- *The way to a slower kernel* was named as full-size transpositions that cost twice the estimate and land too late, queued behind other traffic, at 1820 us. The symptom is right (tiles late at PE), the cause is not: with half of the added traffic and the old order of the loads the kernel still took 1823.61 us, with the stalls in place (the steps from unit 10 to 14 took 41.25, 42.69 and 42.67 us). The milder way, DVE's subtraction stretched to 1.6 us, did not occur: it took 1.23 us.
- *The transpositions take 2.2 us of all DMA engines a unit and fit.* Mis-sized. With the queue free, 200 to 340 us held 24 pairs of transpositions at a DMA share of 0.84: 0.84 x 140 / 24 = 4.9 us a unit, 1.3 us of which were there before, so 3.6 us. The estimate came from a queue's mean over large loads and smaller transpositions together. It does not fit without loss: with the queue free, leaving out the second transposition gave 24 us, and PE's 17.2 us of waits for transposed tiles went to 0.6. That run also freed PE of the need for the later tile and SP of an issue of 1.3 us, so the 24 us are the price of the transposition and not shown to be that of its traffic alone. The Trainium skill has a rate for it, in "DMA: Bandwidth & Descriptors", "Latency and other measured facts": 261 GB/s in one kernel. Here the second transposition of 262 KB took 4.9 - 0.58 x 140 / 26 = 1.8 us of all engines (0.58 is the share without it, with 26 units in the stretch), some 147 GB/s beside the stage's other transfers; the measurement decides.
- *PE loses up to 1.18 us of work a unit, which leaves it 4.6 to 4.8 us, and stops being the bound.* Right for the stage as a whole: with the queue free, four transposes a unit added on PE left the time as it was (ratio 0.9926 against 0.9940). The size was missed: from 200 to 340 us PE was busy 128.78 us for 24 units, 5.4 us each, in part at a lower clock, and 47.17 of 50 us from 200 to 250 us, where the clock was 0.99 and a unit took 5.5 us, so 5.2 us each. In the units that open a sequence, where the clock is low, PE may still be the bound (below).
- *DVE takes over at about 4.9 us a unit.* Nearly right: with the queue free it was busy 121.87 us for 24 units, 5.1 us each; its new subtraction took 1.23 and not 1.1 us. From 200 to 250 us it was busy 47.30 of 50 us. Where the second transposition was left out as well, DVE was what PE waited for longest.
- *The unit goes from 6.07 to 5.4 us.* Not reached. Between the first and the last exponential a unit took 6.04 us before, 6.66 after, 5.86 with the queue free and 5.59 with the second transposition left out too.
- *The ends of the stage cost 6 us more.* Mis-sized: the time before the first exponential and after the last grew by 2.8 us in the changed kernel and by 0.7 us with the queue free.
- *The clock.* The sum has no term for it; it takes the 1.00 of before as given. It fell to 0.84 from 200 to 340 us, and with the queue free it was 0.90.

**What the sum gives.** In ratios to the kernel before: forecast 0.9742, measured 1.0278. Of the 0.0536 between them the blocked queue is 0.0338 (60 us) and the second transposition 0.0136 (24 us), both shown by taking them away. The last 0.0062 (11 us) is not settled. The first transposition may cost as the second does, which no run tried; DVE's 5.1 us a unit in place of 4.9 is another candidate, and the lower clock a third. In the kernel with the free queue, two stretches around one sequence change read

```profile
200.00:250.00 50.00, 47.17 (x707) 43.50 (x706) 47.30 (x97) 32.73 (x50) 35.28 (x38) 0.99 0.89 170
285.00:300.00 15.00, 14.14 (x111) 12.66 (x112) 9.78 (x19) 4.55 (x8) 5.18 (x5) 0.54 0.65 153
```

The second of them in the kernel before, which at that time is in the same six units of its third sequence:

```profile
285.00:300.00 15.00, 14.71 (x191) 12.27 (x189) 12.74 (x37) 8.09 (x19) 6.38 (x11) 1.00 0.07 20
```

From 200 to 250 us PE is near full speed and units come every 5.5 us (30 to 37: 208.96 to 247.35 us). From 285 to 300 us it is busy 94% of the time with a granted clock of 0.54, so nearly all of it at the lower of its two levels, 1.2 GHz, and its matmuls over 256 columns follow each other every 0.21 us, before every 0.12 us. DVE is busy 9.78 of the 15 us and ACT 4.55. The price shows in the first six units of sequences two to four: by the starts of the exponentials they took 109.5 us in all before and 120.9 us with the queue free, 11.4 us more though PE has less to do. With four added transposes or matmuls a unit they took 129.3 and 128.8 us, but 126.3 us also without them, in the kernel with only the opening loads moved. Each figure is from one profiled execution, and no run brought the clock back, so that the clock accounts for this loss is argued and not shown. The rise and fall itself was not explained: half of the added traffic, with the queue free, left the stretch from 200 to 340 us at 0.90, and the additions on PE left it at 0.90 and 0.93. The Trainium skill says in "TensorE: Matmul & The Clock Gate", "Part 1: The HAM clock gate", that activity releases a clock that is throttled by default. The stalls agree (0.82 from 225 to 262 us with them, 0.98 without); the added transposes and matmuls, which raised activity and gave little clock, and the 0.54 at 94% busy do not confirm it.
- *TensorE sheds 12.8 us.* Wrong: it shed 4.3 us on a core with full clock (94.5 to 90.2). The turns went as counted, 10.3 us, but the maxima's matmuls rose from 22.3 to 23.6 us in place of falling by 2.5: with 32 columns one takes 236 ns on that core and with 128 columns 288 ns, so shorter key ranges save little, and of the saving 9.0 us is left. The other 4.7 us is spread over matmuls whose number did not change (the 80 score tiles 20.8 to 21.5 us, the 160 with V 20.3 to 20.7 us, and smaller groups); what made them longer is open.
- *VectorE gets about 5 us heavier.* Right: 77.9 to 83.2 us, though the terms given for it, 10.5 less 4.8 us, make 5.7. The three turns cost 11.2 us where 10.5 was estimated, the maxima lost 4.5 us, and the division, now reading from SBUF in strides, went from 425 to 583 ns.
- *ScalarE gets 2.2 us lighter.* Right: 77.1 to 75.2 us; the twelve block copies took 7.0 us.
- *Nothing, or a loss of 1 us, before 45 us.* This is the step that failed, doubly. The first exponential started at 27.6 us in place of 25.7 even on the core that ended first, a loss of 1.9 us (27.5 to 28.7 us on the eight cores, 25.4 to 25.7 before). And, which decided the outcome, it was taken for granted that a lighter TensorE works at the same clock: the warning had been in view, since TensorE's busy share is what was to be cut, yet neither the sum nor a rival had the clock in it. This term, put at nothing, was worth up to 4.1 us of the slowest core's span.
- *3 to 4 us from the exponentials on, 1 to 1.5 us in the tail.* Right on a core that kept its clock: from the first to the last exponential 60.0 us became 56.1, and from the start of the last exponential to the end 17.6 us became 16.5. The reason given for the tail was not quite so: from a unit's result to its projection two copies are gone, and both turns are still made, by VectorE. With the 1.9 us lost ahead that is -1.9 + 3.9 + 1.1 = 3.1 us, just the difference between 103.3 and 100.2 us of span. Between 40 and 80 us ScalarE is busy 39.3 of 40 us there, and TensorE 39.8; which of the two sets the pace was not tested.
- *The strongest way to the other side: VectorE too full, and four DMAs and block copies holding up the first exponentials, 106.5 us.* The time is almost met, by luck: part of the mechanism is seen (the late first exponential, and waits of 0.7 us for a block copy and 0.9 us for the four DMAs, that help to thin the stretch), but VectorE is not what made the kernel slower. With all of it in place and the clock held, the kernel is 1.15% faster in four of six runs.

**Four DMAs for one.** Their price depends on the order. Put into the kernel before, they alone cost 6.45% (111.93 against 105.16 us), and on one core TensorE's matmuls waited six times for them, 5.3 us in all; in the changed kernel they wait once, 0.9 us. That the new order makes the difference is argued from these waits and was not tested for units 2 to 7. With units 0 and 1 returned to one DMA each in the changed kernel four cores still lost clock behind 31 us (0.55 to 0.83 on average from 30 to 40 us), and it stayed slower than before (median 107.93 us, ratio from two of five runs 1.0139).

★ ★ ★ ★ ★

Each entry above is to be printed again exactly.

- *The way to a slower kernel* was named as full-size transpositions that cost twice the estimate and land too late, queued behind other traffic, at 1820 us. The symptom is right (tiles late at PE), the cause is not: with half of the added traffic and the old order of the loads the kernel still took 1823.61 us, with the stalls in place (the steps from unit 10 to 14 took 41.25, 42.69 and 42.67 us). The milder way, DVE's subtraction stretched to 1.6 us, did not occur: it took 1.23 us.
- *The transpositions take 2.2 us of all DMA engines a unit and fit.* Mis-sized. With the queue free, 200 to 340 us held 24 pairs of transpositions at a DMA share of 0.84: 0.84 x 140 / 24 = 4.9 us a unit, 1.3 us of which were there before, so 3.6 us. The estimate came from a queue's mean over large loads and smaller transpositions together. It does not fit without loss: with the queue free, leaving out the second transposition gave 24 us, and PE's 17.2 us of waits for transposed tiles went to 0.6. That run also freed PE of the need for the later tile and SP of an issue of 1.3 us, so the 24 us are the price of the transposition and not shown to be that of its traffic alone. The Trainium skill has a rate for it, in "DMA: Bandwidth & Descriptors", "Latency and other measured facts": 261 GB/s in one kernel. Here the second transposition of 262 KB took 4.9 - 0.58 x 140 / 26 = 1.8 us of all engines (0.58 is the share without it, with 26 units in the stretch), some 147 GB/s beside the stage's other transfers; the measurement decides.
- *PE loses up to 1.18 us of work a unit, which leaves it 4.6 to 4.8 us, and stops being the bound.* Right for the stage as a whole: with the queue free, four transposes a unit added on PE left the time as it was (ratio 0.9926 against 0.9940). The size was missed: from 200 to 340 us PE was busy 128.78 us for 24 units, 5.4 us each, in part at a lower clock, and 47.17 of 50 us from 200 to 250 us, where the clock was 0.99 and a unit took 5.5 us, so 5.2 us each. In the units that open a sequence, where the clock is low, PE may still be the bound (below).
- *DVE takes over at about 4.9 us a unit.* Nearly right: with the queue free it was busy 121.87 us for 24 units, 5.1 us each; its new subtraction took 1.23 and not 1.1 us. From 200 to 250 us it was busy 47.30 of 50 us. Where the second transposition was left out as well, DVE was what PE waited for longest.
- *The unit goes from 6.07 to 5.4 us.* Not reached. Between the first and the last exponential a unit took 6.04 us before, 6.66 after, 5.86 with the queue free and 5.59 with the second transposition left out too.
- *The ends of the stage cost 6 us more.* Mis-sized: the time before the first exponential and after the last grew by 2.8 us in the changed kernel and by 0.7 us with the queue free.
- *The clock.* The sum has no term for it; it takes the 1.00 of before as given. It fell to 0.84 from 200 to 340 us, and with the queue free it was 0.90.

**What the sum gives.** In ratios to the kernel before: forecast 0.9742, measured 1.0278. Of the 0.0536 between them the blocked queue is 0.0338 (60 us) and the second transposition 0.0136 (24 us), both shown by taking them away. The last 0.0062 (11 us) is not settled. The first transposition may cost as the second does, which no run tried; DVE's 5.1 us a unit in place of 4.9 is another candidate, and the lower clock a third. In the kernel with the free queue, two stretches around one sequence change read

```profile
200.00:250.00 50.00, 47.17 (x707) 43.50 (x706) 47.30 (x97) 32.73 (x50) 35.28 (x38) 0.99 0.89 170
285.00:300.00 15.00, 14.14 (x111) 12.66 (x112) 9.78 (x19) 4.55 (x8) 5.18 (x5) 0.54 0.65 153
```

The second of them in the kernel before, which at that time is in the same six units of its third sequence:

```profile
285.00:300.00 15.00, 14.71 (x191) 12.27 (x189) 12.74 (x37) 8.09 (x19) 6.38 (x11) 1.00 0.07 20
```

From 200 to 250 us PE is near full speed and units come every 5.5 us (30 to 37: 208.96 to 247.35 us). From 285 to 300 us it is busy 94% of the time with a granted clock of 0.54, so nearly all of it at the lower of its two levels, 1.2 GHz, and its matmuls over 256 columns follow each other every 0.21 us, before every 0.12 us. DVE is busy 9.78 of the 15 us and ACT 4.55. The price shows in the first six units of sequences two to four: by the starts of the exponentials they took 109.5 us in all before and 120.9 us with the queue free, 11.4 us more though PE has less to do. With four added transposes or matmuls a unit they took 129.3 and 128.8 us, but 126.3 us also without them, in the kernel with only the opening loads moved. Each figure is from one profiled execution, and no run brought the clock back, so that the clock accounts for this loss is argued and not shown. The rise and fall itself was not explained: half of the added traffic, with the queue free, left the stretch from 200 to 340 us at 0.90, and the additions on PE left it at 0.90 and 0.93. The Trainium skill says in "TensorE: Matmul & The Clock Gate", "Part 1: The HAM clock gate", that activity releases a clock that is throttled by default. The stalls agree (0.82 from 225 to 262 us with them, 0.98 without); the added transposes and matmuls, which raised activity and gave little clock, and the 0.54 at 94% busy do not confirm it.
- *TensorE sheds 12.8 us.* Wrong: it shed 4.3 us on a core with full clock (94.5 to 90.2). The turns went as counted, 10.3 us, but the maxima's matmuls rose from 22.3 to 23.6 us in place of falling by 2.5: with 32 columns one takes 236 ns on that core and with 128 columns 288 ns, so shorter key ranges save little, and of the saving 9.0 us is left. The other 4.7 us is spread over matmuls whose number did not change (the 80 score tiles 20.8 to 21.5 us, the 160 with V 20.3 to 20.7 us, and smaller groups); what made them longer is open.
- *VectorE gets about 5 us heavier.* Right: 77.9 to 83.2 us, though the terms given for it, 10.5 less 4.8 us, make 5.7. The three turns cost 11.2 us where 10.5 was estimated, the maxima lost 4.5 us, and the division, now reading from SBUF in strides, went from 425 to 583 ns.
- *ScalarE gets 2.2 us lighter.* Right: 77.1 to 75.2 us; the twelve block copies took 7.0 us.
- *Nothing, or a loss of 1 us, before 45 us.* This is the step that failed, doubly. The first exponential started at 27.6 us in place of 25.7 even on the core that ended first, a loss of 1.9 us (27.5 to 28.7 us on the eight cores, 25.4 to 25.7 before). And, which decided the outcome, it was taken for granted that a lighter TensorE works at the same clock: the warning had been in view, since TensorE's busy share is what was to be cut, yet neither the sum nor a rival had the clock in it. This term, put at nothing, was worth up to 4.1 us of the slowest core's span.
- *3 to 4 us from the exponentials on, 1 to 1.5 us in the tail.* Right on a core that kept its clock: from the first to the last exponential 60.0 us became 56.1, and from the start of the last exponential to the end 17.6 us became 16.5. The reason given for the tail was not quite so: from a unit's result to its projection two copies are gone, and both turns are still made, by VectorE. With the 1.9 us lost ahead that is -1.9 + 3.9 + 1.1 = 3.1 us, just the difference between 103.3 and 100.2 us of span. Between 40 and 80 us ScalarE is busy 39.3 of 40 us there, and TensorE 39.8; which of the two sets the pace was not tested.
- *The strongest way to the other side: VectorE too full, and four DMAs and block copies holding up the first exponentials, 106.5 us.* The time is almost met, by luck: part of the mechanism is seen (the late first exponential, and waits of 0.7 us for a block copy and 0.9 us for the four DMAs, that help to thin the stretch), but VectorE is not what made the kernel slower. With all of it in place and the clock held, the kernel is 1.15% faster in four of six runs.

**Four DMAs for one.** Their price depends on the order. Put into the kernel before, they alone cost 6.45% (111.93 against 105.16 us), and on one core TensorE's matmuls waited six times for them, 5.3 us in all; in the changed kernel they wait once, 0.9 us. That the new order makes the difference is argued from these waits and was not tested for units 2 to 7. With units 0 and 1 returned to one DMA each in the changed kernel four cores still lost clock behind 31 us (0.55 to 0.83 on average from 30 to 40 us), and it stayed slower than before (median 107.93 us, ratio from two of five runs 1.0139).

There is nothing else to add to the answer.